Merapikan berdasarkan lokasi adalah kesalahan berulang yang saya lakukan selama bertahun-tahun. Dan hasilnya rapi-rapi itu hanya bertahan sebentar kemudian berantakan lagi, hehe. Keseringan beres-beres tidak menjadi tuntas karena sudah keburu capek duluan membersihkan satu lokasi. Akar masalahnya, orang sering menyimpan jenis barang yang sama lebih dari satu tempat, ketika membenahi tiap tempat secara terpisah, kita luput bahwa ada barang yang sama ditempat lain, alhasil kita terus menerus berbenah tanpa ada habisnya. Menetapkan satu tujuan, seperti "hari ini membereskan pakaian, besok buku" terasa sangat efektif untuk saya, dan hal ini sudah terbukti di seluruh klien Marie Kondo. Apakah kamu tidak ingin mencobanya juga?

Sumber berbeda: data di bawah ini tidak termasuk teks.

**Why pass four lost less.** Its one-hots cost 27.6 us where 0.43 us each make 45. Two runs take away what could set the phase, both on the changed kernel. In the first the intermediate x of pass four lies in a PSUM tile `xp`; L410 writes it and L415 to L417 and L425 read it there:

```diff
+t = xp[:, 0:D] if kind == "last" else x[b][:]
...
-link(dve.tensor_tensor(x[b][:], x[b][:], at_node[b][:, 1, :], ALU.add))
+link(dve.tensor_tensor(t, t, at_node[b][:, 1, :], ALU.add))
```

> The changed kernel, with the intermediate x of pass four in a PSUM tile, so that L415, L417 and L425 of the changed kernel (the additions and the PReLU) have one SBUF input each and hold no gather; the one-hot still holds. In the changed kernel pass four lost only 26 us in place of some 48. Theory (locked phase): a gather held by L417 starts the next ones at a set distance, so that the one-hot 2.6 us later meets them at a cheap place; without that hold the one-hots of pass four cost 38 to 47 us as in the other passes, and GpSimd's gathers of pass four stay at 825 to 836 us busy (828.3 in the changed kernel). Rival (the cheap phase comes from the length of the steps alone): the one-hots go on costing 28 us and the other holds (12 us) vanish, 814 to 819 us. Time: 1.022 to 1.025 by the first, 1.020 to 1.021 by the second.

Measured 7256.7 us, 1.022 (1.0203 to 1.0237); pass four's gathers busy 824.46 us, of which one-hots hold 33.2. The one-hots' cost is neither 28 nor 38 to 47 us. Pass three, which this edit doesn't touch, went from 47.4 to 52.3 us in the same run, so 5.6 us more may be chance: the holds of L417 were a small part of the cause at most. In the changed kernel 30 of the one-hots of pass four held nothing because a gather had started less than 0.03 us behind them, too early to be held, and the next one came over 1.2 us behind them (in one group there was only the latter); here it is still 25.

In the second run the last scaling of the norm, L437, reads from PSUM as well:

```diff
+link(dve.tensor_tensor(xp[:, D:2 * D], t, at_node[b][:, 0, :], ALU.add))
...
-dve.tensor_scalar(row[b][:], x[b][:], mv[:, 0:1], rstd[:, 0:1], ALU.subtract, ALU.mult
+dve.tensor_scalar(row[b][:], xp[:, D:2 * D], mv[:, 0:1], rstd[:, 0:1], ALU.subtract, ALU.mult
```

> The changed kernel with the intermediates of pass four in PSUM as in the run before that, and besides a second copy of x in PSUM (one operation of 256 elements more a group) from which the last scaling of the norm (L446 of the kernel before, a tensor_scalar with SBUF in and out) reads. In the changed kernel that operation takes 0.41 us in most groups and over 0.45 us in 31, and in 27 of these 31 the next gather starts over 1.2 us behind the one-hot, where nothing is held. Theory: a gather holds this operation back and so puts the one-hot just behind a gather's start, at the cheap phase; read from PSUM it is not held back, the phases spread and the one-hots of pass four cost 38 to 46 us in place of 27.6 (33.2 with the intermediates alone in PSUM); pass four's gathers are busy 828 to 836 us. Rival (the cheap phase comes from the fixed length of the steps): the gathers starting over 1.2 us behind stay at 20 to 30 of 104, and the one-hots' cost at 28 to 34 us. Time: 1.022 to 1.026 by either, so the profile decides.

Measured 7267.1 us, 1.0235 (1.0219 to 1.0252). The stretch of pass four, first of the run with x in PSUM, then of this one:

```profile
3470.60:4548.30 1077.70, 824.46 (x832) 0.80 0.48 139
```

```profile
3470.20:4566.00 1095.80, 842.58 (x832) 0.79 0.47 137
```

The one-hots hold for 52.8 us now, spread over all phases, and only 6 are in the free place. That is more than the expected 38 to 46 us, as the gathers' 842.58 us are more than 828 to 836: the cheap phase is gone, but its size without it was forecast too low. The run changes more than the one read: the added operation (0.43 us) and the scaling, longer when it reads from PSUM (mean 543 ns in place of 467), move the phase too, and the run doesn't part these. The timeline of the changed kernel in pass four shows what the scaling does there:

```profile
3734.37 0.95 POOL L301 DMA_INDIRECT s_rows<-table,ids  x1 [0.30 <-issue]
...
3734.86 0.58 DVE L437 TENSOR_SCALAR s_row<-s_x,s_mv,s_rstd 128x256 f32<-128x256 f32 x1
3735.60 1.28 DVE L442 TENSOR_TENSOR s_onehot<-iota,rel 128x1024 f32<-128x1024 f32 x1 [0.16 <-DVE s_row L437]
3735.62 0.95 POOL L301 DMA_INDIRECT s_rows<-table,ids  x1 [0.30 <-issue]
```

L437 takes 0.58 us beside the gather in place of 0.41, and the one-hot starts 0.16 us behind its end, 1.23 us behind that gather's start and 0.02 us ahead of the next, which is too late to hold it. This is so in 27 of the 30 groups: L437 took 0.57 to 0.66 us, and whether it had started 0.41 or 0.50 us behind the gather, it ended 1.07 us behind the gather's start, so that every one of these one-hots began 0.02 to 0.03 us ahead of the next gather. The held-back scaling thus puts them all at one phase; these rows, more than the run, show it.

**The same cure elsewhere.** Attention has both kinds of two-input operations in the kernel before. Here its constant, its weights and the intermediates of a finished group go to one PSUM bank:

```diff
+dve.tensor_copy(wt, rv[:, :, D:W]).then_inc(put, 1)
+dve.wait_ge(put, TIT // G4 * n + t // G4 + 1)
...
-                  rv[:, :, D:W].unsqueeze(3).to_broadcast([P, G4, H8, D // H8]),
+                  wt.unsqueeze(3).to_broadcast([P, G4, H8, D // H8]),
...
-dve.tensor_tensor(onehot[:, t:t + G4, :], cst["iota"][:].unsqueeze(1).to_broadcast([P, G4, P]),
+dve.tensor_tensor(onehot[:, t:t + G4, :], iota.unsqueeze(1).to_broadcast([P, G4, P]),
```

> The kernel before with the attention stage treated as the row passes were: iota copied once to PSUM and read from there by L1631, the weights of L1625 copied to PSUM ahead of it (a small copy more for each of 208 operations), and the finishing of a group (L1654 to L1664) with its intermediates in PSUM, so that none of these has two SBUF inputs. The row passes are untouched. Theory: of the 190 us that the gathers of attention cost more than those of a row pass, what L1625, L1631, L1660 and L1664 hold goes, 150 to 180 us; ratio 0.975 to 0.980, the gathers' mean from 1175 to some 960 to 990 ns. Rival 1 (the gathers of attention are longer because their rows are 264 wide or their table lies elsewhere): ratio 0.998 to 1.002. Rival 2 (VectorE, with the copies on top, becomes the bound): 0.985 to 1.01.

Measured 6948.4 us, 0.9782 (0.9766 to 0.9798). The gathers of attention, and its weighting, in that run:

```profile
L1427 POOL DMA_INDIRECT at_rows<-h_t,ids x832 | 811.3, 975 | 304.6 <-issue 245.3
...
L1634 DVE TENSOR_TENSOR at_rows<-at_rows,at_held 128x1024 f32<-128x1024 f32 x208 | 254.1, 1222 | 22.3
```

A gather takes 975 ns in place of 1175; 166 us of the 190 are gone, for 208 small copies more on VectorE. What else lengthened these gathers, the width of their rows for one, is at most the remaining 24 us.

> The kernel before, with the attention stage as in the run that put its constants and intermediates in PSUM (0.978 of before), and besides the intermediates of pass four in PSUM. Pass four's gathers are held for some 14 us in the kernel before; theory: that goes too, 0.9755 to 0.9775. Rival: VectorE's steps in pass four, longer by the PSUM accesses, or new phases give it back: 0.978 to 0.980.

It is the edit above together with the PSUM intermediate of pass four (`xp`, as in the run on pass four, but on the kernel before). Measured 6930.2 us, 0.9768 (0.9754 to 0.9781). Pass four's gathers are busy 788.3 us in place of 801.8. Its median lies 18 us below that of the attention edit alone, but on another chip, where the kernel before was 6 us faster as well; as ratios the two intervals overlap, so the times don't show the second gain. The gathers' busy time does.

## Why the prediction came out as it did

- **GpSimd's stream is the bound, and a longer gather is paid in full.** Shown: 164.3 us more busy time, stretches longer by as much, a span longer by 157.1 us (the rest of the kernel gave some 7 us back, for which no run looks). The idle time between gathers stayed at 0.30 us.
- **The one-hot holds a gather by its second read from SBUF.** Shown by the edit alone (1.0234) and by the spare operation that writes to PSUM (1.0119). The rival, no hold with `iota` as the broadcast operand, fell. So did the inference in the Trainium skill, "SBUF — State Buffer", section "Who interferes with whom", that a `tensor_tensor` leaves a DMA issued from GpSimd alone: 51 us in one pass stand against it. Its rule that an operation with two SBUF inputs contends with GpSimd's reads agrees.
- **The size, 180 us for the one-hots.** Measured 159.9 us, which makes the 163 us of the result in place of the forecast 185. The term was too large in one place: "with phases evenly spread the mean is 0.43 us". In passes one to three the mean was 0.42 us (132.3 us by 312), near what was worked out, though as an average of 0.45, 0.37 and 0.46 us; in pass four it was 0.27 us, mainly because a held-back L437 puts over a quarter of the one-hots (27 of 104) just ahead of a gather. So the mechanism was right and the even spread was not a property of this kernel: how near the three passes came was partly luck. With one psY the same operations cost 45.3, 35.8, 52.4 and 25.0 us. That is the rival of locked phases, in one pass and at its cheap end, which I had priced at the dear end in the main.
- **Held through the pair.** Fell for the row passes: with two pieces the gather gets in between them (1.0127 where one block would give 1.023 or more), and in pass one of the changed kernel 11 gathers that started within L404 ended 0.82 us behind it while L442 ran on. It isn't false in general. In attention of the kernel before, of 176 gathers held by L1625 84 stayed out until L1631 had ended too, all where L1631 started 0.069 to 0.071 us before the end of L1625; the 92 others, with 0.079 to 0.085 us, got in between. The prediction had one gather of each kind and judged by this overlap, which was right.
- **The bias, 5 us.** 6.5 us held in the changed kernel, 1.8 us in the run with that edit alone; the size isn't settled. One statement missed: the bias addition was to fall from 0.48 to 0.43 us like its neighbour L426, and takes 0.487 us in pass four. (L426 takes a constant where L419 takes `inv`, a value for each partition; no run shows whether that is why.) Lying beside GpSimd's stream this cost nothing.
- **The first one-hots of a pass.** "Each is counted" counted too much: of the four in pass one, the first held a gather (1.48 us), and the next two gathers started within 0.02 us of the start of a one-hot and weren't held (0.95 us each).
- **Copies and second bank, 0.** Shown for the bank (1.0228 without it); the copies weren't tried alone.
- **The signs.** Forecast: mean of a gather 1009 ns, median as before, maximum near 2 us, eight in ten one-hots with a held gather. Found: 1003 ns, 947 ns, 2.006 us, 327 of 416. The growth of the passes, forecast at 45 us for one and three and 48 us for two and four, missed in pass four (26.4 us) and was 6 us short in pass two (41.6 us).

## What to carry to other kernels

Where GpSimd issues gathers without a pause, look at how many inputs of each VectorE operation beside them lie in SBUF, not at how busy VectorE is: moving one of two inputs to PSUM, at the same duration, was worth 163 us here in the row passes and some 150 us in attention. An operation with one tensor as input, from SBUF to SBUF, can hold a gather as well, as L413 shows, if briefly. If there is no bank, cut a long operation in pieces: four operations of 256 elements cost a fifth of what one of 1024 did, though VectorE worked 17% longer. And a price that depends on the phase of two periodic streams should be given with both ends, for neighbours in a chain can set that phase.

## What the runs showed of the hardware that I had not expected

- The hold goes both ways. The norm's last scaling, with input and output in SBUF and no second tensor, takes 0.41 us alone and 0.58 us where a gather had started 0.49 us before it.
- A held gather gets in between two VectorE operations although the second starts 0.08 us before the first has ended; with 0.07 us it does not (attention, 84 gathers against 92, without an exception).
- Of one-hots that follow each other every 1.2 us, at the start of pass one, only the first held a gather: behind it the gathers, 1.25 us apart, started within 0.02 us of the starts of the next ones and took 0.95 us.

Pelajaran #2 : Menyimpan barang-barang yang benar-benar menggetarkan hati, kemudian teguhkan tekad untuk membuang sisanya.

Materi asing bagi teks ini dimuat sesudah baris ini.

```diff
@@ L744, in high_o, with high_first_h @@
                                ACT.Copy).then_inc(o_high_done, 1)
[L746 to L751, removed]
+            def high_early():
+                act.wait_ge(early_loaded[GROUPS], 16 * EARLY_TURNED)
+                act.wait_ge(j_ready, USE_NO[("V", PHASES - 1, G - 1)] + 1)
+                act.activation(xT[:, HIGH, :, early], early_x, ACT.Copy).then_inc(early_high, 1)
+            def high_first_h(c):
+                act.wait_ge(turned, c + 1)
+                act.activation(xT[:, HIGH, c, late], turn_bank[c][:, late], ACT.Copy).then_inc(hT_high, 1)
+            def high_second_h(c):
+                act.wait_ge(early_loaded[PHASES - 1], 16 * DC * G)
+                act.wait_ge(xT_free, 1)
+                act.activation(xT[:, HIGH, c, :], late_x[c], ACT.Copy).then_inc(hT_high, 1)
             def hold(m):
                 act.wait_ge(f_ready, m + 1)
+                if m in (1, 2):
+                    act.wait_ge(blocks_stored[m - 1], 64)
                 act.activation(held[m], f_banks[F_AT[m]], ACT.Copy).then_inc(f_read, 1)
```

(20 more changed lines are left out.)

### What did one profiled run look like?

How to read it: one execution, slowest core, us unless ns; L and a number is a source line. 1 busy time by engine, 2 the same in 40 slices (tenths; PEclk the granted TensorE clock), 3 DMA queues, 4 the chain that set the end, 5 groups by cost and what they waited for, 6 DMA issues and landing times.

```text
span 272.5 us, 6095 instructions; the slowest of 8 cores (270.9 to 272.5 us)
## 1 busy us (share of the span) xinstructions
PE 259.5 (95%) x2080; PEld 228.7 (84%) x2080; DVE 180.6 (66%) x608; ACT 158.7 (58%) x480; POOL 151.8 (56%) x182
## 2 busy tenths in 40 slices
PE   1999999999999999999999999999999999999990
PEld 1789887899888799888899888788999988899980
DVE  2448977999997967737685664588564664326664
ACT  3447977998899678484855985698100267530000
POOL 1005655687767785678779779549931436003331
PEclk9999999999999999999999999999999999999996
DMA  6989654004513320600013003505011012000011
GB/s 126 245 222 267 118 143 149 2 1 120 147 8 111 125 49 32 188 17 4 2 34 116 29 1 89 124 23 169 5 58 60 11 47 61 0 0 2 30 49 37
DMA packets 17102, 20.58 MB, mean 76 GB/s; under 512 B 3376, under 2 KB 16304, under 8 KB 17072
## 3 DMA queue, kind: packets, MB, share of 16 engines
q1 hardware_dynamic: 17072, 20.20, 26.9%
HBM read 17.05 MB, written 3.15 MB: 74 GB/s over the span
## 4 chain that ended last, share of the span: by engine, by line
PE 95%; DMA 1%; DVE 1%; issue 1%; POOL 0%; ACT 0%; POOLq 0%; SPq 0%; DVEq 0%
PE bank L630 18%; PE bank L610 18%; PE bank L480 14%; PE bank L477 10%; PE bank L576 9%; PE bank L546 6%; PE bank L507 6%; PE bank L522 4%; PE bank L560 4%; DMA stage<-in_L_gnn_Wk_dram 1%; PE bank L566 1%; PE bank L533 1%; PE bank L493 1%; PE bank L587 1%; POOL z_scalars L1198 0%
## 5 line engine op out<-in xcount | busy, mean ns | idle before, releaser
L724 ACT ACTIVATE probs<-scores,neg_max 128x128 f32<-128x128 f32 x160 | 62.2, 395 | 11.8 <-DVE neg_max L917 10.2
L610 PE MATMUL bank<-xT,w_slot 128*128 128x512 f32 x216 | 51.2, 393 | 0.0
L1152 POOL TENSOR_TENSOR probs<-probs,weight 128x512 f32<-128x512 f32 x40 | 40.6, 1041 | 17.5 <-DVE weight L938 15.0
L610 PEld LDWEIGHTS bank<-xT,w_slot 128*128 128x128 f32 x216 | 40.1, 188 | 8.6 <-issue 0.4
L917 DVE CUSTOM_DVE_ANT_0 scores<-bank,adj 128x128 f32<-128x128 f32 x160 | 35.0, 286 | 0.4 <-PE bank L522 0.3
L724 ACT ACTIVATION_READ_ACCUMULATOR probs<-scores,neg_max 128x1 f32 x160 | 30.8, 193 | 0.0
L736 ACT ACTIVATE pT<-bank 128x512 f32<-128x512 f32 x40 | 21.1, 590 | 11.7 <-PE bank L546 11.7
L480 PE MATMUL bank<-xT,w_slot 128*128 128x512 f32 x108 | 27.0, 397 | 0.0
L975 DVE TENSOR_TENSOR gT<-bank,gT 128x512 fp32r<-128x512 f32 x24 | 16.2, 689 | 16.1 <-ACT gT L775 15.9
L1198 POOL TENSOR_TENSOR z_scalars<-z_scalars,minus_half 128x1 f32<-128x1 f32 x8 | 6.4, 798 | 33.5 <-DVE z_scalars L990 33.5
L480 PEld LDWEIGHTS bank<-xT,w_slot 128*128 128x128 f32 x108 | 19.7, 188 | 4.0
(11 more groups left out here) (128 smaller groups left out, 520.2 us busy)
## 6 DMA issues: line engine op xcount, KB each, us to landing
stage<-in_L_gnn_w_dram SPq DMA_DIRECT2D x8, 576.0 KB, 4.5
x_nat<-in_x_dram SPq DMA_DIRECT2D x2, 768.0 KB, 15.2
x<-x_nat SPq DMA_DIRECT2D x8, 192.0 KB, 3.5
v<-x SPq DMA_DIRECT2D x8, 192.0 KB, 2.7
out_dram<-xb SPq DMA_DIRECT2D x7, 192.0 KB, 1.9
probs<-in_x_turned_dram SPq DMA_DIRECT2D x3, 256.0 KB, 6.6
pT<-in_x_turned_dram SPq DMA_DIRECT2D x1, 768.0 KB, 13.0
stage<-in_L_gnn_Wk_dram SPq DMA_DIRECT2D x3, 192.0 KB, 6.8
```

Point 'membuang' benar-benar terasa sulit awalnya. Praktek berbenah pertama yang saya lakukan adalah membereskan semua pakaian yang saya miliki. Sesuai arahan Marie Kondo, saya coba merasakan setiap helai baju yang saya miliki, dan apa yang terjadi? tidak ada satu bajupun yang saya singkirkan, haha. Padahal di sisi lain saya sadar kalau tidak semua baju yang ada di lemari saya gunakan.

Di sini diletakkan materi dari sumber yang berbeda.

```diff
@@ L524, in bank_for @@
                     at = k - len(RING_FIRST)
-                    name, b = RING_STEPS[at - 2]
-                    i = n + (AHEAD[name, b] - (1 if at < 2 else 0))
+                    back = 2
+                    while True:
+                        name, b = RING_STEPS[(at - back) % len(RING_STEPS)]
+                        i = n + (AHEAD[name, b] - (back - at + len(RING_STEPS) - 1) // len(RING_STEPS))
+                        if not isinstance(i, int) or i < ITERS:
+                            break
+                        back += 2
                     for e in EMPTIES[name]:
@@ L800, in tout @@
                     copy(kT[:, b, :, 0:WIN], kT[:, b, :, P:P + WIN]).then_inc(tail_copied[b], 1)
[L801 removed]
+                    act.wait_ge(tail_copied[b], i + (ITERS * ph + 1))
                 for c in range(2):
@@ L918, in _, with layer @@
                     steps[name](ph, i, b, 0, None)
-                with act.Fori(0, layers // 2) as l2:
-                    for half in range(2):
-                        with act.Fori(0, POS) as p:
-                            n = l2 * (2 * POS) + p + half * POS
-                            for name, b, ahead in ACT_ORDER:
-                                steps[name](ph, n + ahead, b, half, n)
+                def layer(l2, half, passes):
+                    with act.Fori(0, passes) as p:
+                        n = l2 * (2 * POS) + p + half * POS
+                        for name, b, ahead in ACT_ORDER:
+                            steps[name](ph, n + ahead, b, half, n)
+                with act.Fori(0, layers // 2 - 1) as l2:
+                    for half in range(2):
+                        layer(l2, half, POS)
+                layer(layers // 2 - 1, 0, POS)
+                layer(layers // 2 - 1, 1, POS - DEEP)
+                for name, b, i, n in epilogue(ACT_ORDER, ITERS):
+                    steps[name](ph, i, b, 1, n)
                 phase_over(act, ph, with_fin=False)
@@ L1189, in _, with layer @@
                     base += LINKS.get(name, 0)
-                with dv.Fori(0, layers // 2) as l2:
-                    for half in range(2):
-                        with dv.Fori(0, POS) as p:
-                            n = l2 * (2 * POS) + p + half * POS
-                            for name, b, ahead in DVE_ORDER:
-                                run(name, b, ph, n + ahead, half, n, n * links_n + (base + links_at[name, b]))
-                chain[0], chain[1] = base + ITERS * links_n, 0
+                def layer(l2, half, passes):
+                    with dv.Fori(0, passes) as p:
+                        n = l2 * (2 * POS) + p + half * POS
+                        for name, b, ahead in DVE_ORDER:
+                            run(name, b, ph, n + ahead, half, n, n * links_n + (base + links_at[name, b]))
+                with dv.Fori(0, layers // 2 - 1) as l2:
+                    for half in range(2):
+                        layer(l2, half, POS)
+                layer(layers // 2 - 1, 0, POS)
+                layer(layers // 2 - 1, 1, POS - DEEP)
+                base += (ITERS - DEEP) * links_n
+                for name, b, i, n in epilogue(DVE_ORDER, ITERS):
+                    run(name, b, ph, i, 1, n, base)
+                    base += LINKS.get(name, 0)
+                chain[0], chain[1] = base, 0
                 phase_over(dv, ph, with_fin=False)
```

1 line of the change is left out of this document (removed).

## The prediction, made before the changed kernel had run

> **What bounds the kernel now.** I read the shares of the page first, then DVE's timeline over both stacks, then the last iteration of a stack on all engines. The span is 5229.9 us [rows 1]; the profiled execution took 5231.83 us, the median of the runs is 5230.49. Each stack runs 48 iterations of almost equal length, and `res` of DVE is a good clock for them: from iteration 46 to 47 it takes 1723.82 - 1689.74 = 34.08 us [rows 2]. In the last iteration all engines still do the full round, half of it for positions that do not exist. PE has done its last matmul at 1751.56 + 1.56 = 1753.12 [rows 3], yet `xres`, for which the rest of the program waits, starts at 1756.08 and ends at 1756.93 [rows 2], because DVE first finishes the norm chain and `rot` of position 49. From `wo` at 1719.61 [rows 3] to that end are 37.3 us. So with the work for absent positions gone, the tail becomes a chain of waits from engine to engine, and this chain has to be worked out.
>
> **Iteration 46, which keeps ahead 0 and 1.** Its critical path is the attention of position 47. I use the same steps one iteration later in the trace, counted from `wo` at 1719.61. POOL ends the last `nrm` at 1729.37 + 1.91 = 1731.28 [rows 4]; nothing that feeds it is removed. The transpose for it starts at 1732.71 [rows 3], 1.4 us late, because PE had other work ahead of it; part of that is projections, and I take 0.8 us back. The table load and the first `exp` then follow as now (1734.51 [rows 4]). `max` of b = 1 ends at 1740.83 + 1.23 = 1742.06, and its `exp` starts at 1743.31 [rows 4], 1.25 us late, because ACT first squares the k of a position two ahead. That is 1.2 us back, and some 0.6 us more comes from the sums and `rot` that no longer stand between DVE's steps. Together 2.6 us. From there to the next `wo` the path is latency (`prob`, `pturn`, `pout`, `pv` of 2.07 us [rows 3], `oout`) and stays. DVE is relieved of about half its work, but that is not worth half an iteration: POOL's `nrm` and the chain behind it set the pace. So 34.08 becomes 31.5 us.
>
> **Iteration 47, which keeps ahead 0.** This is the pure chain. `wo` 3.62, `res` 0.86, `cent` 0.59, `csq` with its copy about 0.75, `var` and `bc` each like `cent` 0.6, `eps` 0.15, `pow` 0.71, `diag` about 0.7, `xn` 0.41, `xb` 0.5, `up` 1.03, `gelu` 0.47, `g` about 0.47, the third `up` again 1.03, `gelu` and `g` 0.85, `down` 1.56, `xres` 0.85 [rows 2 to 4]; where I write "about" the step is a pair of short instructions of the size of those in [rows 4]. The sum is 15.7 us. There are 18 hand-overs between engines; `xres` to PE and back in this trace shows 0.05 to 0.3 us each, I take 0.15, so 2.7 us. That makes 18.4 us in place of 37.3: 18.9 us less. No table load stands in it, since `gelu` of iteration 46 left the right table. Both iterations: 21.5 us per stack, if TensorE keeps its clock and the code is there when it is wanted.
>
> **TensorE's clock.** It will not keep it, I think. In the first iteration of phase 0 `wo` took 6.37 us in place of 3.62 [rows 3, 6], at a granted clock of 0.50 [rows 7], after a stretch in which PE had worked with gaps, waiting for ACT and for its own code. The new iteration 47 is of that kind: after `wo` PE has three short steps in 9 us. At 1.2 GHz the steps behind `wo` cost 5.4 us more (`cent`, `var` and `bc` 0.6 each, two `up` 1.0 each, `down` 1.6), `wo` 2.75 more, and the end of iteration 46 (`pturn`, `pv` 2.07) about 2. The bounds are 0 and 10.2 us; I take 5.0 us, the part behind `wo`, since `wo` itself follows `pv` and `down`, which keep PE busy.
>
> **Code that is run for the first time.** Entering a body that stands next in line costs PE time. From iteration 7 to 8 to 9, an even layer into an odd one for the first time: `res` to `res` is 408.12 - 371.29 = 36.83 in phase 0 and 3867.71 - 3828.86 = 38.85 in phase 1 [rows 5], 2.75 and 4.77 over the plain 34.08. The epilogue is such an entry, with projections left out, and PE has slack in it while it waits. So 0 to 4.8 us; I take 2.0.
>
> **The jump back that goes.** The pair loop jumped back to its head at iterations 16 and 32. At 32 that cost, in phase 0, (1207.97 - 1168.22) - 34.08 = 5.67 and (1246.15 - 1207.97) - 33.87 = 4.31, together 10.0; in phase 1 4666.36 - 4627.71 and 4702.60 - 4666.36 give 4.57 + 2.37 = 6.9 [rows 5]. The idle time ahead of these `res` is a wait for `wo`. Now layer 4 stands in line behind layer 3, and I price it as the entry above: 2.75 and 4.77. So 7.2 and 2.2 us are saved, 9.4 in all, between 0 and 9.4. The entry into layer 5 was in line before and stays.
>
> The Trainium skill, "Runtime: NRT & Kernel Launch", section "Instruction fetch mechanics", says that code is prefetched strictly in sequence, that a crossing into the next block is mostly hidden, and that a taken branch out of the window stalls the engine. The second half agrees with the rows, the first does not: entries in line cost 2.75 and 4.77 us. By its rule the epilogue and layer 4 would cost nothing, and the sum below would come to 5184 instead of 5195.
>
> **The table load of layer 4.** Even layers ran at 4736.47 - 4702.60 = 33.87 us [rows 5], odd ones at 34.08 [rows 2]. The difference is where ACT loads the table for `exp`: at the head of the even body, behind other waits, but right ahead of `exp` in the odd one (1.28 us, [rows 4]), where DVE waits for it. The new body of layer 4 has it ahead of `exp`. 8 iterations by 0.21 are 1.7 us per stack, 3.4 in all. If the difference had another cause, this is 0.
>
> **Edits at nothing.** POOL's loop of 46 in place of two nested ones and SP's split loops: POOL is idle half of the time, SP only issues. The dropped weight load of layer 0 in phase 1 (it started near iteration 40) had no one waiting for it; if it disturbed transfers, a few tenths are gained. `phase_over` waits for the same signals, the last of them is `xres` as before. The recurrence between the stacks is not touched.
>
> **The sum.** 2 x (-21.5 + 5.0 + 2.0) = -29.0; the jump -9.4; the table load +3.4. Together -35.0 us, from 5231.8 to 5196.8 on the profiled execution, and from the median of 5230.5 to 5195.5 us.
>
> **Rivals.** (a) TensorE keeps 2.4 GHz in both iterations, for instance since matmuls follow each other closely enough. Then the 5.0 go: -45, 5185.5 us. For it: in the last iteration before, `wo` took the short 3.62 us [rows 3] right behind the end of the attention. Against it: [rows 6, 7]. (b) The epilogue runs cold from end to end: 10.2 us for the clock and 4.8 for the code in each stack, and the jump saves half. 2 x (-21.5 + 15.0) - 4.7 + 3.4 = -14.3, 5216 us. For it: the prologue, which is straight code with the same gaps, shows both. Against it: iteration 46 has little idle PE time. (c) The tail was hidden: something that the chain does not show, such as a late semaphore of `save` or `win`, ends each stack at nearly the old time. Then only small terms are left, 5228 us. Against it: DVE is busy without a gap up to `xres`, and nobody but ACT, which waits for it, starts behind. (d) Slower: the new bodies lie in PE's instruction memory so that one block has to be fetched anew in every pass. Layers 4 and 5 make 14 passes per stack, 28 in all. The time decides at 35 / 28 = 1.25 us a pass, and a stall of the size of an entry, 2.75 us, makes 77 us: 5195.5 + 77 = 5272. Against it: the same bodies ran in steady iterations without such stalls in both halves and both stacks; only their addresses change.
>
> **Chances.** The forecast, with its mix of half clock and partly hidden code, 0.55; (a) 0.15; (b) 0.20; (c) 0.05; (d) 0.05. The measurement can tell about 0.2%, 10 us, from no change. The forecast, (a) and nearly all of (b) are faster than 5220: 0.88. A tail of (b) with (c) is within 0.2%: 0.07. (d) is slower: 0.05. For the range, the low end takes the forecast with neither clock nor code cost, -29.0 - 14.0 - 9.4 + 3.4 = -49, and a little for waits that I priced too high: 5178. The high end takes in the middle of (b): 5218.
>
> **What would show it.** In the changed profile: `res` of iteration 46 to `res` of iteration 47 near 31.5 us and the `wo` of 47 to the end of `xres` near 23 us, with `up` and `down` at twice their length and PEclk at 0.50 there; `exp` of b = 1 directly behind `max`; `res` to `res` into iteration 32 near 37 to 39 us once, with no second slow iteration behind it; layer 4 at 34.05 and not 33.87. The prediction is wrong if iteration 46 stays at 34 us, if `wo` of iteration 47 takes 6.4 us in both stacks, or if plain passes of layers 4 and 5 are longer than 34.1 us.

Selang berapa hari dari praktek pertama, saya mencoba lagi membenahi semua pakaian yang saya miliki, dan yeees, Berhasil! saya menyingkirkan hampir separuh pakaian yang saya miliki.

Hal yang sama berlaku juga untuk jilbab, buku, tas, sepatu, dan barang-barang saya yang lain. Dan Rasanya ploooong, hehe. Memang benar, agar bisa sepenuh hati  mensyukuri hal-hal yang paling penting bagi kita, pertama-tama kita harus rela membuang barang-barang yang sudah tidak bermanfaat.

Sejauh ini semua barang-barang yang saya simpan hanyalah barang yang benar-benar saya cintai dan membawa kebahagian. Efeknya saya jadi lebih menghormati barang-barang yang saya miliki.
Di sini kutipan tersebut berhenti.